Breakfast for many of us in the UK and Europe means a bowl of cereal soaked in milk; Cornflakes, Weetabix, Rice Crispies or oats in the form of porridge to name but a few. But in much of the Middle East, the day starts with 'ful' (pronounced 'fool'), a dish made from cooked faba beans (small broad beans) flavoured with cumin seed and garnished with an assortment of condiments, including olive oil, salt, pepper, lime juice, crumbled hard-boiled egg and chopped chillies.
In Egypt alone, where faba beans have been a breakfast staple since the dawn of civilisation, about 2,000 metric tons (dry weight) are consumed every day and nearly all of it is imported. The 'ful' is served with flat unleavened bread in homes, restaurants, cafés and from the brightly coloured Egyptian breakfast carts that are stationed on street corners in Cairo, Alexandria, Port Said, Aswan and all towns in-between.
The UK is a major supplier of faba beans to Egypt and the wider Middle East.
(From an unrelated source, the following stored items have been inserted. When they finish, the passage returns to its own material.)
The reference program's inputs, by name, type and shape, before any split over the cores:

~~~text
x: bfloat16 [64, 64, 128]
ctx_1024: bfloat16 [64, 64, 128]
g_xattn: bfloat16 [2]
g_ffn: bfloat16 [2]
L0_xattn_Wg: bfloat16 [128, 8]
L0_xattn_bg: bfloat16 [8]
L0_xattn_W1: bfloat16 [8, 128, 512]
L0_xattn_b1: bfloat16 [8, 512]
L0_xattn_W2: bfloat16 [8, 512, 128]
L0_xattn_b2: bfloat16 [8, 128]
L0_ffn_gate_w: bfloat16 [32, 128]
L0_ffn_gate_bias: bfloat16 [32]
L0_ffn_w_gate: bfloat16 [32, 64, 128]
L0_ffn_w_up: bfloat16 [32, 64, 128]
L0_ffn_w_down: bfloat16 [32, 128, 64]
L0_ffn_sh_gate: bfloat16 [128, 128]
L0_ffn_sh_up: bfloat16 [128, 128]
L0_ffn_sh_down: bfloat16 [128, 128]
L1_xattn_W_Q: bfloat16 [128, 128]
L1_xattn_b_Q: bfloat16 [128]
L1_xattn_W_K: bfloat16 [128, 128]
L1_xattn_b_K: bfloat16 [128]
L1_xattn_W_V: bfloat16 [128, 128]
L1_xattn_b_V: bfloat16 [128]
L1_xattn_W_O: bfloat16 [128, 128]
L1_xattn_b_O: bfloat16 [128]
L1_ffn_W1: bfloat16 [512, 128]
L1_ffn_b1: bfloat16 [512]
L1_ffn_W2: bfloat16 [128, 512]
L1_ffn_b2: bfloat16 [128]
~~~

Good quality, taste, value and a quick transit time (12 days) make 'ful-inglisi' a firm favourite, especially in the restaurant trade.
IYOP (International Year of Pulses - 2016) is seen by the UK pulse trade as a unique opportunity to promote and encourage the production and consumption of UK grown pulses (faba beans and marrowfat peas). IYOP is a great platform, but promotion, as we all know, costs money. So, starting in July 2015, the UK pulse industry, through its trade association BEPA, is instigating a voluntary export levy of 10 pence (15 USA cents) on each metric ton of peas and beans exported. This will provide the trade with the money they need to strut their stuff both at home and abroad.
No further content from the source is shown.